In Nigeria, the informal economy, shops, kiosks, and traders, accounts for a huge share of activity. Moniepoint’s Informal Economy Report shows that 85% of informal businesses are sole proprietorships and only 40% employ labour; they buy goods via transfers and remain cash-heavy but represent concentrated purchasing power in local markets. 

Startups that serve these businesses indirectly serve consumers, while enjoying steadier revenues.

The founder’s checklist: questions you should ask now

If I were advising a founder deciding between consumer startups (B2C) or B2B today, I’d insist on answers to these:

  • Can you prove payback in less than 12 months without heavy subsidy? If not, think twice about continuing consumer-first growth spend. If your cost to acquire a user is more than their lifetime value, you have a problem.
  • Does your customer have a predictable spend line you can influence? Businesses that buy monthly or seasonally are better customers than an unstable consumer base.
  • Is your product infrastructure-led? If others can replicate your consumer UI, you’ll be permanently on the defensive. The more you embed into workflows (payments, data, finance), the stickier your products become.
  • Can you monetise through multiple channels? Can you diversify your revenue streams? Merchant fees, data services, and B2B subscriptions diversify risk. Don’t depend only on subscriptions or single product lines.

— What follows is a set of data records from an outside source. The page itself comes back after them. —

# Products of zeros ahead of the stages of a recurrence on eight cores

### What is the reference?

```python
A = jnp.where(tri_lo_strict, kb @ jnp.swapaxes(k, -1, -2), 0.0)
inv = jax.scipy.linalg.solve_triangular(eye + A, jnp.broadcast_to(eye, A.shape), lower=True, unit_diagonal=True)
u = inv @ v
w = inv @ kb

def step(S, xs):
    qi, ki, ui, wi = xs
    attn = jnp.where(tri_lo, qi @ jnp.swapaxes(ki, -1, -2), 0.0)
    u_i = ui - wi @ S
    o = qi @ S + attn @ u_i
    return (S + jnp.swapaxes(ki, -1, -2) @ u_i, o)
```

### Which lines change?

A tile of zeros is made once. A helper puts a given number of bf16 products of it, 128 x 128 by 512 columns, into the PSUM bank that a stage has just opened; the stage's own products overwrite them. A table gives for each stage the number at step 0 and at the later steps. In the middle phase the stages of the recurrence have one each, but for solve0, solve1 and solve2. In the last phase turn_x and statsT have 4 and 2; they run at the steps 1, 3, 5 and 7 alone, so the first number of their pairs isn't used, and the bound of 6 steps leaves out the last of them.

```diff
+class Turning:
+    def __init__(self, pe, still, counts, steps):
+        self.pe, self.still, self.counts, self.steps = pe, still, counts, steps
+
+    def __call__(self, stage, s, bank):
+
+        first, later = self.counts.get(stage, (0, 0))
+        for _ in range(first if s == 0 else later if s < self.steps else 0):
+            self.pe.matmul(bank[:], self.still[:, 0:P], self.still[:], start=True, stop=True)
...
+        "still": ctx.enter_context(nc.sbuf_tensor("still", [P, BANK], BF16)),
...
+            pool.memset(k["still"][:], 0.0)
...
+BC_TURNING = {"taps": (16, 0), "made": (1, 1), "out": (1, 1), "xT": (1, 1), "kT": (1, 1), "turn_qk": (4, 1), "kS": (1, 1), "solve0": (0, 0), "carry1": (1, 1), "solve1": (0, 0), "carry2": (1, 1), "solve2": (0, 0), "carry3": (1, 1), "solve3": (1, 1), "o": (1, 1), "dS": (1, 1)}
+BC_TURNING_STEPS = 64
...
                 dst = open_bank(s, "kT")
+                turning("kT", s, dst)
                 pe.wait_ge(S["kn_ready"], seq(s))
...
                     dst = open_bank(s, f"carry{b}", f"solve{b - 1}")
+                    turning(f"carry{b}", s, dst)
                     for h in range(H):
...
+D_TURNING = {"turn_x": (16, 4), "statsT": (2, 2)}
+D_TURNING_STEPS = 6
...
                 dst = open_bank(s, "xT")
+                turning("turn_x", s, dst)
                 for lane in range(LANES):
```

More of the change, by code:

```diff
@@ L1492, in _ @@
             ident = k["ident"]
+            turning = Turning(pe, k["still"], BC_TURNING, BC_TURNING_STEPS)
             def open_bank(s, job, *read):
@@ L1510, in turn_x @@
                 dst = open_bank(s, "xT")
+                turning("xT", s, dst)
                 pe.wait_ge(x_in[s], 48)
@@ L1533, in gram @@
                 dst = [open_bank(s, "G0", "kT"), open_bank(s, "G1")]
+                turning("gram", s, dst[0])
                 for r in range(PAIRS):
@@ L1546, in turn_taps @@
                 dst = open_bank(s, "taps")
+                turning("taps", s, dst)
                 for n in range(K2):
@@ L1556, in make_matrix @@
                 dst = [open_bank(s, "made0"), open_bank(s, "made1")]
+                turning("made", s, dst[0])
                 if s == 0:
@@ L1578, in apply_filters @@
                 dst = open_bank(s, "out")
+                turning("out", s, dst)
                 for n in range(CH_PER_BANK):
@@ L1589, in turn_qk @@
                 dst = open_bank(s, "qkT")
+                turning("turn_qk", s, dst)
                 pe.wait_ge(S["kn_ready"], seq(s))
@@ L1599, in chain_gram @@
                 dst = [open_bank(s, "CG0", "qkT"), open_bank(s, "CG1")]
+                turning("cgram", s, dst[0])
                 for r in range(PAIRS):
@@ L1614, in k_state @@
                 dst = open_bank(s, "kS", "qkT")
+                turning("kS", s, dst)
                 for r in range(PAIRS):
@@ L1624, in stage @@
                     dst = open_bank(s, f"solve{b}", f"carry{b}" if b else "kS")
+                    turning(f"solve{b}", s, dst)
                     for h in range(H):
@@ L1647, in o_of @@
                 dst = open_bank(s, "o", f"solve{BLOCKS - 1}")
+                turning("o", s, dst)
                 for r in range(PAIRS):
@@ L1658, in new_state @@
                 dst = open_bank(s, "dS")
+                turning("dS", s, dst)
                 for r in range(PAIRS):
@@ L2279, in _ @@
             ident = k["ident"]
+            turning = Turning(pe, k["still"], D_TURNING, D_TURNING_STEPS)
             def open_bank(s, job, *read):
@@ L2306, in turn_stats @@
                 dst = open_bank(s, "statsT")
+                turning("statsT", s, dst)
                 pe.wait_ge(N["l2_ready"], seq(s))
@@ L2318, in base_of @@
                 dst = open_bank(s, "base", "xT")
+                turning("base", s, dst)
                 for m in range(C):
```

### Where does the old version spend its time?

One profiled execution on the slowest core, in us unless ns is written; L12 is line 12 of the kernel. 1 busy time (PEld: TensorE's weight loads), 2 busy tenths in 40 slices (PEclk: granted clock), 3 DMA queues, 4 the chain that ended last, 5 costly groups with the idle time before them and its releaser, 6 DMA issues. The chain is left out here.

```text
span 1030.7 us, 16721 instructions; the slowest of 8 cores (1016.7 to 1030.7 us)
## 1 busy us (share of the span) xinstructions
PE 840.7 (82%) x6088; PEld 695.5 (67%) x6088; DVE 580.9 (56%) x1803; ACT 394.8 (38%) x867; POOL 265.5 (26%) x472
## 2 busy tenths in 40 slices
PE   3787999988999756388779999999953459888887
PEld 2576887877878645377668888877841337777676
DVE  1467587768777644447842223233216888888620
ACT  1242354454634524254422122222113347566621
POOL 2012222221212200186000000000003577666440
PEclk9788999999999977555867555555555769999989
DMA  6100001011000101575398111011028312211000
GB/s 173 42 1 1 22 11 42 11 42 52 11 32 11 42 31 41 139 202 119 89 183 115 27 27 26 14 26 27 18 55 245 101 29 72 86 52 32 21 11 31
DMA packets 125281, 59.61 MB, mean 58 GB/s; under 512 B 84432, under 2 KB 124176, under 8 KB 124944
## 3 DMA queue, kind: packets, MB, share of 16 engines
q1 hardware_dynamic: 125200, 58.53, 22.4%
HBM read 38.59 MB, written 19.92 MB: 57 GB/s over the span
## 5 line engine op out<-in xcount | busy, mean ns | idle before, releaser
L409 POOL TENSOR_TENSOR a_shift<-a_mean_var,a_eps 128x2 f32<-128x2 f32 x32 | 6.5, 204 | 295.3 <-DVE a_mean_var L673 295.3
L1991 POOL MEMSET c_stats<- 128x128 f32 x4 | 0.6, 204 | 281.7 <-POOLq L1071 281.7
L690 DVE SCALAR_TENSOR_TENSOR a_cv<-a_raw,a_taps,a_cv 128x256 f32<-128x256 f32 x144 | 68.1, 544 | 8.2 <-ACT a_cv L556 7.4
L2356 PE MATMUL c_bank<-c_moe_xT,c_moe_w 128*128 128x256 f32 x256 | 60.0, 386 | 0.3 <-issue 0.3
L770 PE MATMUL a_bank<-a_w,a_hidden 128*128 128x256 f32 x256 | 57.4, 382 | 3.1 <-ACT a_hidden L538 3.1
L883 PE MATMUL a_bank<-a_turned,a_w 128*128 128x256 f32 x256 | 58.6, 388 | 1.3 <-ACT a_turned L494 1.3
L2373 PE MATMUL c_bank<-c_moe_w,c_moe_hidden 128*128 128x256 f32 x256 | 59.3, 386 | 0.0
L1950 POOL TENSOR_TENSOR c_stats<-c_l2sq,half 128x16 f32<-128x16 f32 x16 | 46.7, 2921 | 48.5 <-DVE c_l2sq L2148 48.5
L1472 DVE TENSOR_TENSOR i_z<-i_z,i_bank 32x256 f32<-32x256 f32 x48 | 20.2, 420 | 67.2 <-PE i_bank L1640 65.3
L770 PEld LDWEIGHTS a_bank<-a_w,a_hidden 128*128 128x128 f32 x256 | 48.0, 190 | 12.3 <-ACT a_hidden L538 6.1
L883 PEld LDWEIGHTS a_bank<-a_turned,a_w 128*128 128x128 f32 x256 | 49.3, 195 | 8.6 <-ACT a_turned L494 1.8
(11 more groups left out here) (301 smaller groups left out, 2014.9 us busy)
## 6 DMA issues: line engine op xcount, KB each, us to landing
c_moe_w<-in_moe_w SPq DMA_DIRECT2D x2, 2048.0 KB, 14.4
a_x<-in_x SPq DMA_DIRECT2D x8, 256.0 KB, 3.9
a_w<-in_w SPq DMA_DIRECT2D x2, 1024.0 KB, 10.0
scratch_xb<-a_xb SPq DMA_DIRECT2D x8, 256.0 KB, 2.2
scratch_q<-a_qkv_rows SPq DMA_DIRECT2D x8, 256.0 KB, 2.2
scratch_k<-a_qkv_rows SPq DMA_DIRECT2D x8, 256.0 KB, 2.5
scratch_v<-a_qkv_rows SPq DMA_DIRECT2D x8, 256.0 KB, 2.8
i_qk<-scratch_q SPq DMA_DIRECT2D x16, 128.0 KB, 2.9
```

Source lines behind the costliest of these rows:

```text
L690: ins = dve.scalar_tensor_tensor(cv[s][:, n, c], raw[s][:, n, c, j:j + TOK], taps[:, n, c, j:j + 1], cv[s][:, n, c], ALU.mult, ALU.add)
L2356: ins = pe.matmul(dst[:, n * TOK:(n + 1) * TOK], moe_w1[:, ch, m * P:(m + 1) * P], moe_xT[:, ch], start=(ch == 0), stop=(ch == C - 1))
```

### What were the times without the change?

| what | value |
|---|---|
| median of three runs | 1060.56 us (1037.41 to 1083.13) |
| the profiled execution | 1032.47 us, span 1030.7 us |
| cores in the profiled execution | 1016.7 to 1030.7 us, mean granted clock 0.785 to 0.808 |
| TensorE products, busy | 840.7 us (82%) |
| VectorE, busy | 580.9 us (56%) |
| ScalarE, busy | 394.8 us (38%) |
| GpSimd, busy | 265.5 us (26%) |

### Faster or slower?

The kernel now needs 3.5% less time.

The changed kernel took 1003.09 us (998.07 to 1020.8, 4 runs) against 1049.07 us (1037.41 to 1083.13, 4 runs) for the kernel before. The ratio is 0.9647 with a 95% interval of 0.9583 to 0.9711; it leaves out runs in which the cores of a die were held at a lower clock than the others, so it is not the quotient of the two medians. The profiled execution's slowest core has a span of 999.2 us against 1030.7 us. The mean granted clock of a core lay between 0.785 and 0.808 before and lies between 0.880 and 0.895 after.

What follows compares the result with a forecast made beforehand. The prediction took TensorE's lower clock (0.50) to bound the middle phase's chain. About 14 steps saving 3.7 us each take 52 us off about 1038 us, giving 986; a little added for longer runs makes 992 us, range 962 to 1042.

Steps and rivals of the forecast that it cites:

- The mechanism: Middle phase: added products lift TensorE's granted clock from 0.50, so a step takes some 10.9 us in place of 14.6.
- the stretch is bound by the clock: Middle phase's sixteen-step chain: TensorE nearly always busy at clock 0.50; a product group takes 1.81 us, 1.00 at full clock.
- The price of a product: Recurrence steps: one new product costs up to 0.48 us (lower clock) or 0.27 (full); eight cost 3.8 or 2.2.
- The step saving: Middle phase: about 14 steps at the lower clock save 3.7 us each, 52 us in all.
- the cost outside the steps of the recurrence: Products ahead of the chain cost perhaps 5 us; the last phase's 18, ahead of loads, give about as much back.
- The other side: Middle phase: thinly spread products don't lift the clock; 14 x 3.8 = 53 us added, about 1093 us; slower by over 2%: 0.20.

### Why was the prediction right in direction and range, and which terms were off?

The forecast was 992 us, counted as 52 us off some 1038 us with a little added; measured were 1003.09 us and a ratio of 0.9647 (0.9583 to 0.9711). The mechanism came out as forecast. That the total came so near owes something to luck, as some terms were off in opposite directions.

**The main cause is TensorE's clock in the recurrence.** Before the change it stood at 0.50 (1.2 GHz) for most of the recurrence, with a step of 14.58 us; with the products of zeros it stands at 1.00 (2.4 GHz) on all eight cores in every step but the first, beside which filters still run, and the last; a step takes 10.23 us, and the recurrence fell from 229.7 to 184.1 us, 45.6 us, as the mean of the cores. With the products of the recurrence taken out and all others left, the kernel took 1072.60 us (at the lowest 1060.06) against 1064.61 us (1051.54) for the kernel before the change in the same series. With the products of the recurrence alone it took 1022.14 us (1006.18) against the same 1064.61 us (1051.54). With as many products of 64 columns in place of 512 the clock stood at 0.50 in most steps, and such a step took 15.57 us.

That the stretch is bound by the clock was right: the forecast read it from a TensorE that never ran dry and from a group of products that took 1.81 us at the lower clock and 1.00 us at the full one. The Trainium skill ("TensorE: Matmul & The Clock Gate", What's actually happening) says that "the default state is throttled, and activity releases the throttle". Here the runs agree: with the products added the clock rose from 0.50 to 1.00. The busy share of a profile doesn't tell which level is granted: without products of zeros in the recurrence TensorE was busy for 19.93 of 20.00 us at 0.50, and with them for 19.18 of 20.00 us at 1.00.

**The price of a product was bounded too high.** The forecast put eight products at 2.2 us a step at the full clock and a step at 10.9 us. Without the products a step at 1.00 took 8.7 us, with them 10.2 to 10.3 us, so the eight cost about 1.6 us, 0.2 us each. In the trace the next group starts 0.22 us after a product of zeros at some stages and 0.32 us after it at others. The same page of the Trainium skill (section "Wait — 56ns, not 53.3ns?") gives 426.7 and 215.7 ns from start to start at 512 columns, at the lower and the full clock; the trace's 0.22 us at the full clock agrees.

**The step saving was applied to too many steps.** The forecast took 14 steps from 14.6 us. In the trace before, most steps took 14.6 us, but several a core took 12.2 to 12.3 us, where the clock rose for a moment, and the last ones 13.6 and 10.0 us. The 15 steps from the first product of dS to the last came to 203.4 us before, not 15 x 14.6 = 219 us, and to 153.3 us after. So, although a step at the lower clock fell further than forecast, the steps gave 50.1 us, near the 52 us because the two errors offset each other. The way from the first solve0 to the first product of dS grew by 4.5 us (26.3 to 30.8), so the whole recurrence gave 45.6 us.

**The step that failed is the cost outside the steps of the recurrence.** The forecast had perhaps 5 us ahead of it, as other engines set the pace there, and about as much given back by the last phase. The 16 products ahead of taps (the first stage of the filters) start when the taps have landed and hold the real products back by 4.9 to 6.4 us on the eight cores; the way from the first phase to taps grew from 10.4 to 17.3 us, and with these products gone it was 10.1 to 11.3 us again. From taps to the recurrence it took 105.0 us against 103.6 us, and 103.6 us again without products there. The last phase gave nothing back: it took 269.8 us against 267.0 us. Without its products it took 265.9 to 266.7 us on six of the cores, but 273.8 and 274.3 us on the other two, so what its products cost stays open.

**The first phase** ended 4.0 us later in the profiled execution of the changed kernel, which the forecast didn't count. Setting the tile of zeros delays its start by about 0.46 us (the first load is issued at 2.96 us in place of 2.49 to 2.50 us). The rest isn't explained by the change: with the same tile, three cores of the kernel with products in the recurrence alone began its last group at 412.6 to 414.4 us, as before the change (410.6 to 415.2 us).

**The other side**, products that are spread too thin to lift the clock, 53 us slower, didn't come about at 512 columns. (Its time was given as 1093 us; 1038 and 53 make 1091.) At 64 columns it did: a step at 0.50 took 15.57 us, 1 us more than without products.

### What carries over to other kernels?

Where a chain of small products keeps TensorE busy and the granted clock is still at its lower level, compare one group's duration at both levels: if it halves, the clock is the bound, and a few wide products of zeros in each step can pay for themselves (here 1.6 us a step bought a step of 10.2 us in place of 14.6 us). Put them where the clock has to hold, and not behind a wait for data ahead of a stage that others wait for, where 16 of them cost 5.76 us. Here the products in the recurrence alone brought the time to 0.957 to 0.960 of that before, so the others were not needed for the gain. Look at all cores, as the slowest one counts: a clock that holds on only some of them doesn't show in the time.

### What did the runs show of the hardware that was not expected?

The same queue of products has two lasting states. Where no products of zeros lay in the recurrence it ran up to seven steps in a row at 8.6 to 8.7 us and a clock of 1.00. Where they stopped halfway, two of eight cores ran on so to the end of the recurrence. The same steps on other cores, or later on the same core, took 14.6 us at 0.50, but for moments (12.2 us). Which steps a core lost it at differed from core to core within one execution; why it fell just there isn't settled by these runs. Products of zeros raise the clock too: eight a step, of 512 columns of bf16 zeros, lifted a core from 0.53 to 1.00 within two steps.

If you can’t answer them confidently, you risk building a house on sinking sand. In this market, metrics (downloads, DAU) are not a strategy.

Practical plays that work (examples and tactics)

Here are tactics I’ve seen succeed in Nigeria and across Africa:

  • Merchant-first payments: Begin with payments or checkout solutions for small businesses, then layer credit, procurement, and analytics on top.
  • Vertical SaaS + embedded payments: If you serve a vertical (e.g., agri-traders, clinics), embed payments, insurance and credit inside the software. You capture more of the value chain.
  • Cost-reduction products: Logistics optimisation, energy-efficiency tools, inventory finance including products that reduce OPEX for clients are easier to sell in tight times.
  • Anchor clients, then scale: Land a few enterprise contracts to validate your model, then expand horizontally.

These are high-leverage moves. They may require more sales tactics early, but bring more reward over time.

Where I’d put my chips now

If I were placing chips today, I’d lean into B2B and hybrid models while keeping a careful consumer startups arm alive for brand depth. The consumer market is fractured, loyalty is weak, attention is expensive, and regressions are common.

But businesses will always need tools, margin relief, and financial products. If you build what they can’t easily do without, you win.

So yes, B2C (consumer startups) is very much alive, but in this season of limitations, B2B is safer. And the hybrids? They’re the ones who will tell who thrives next.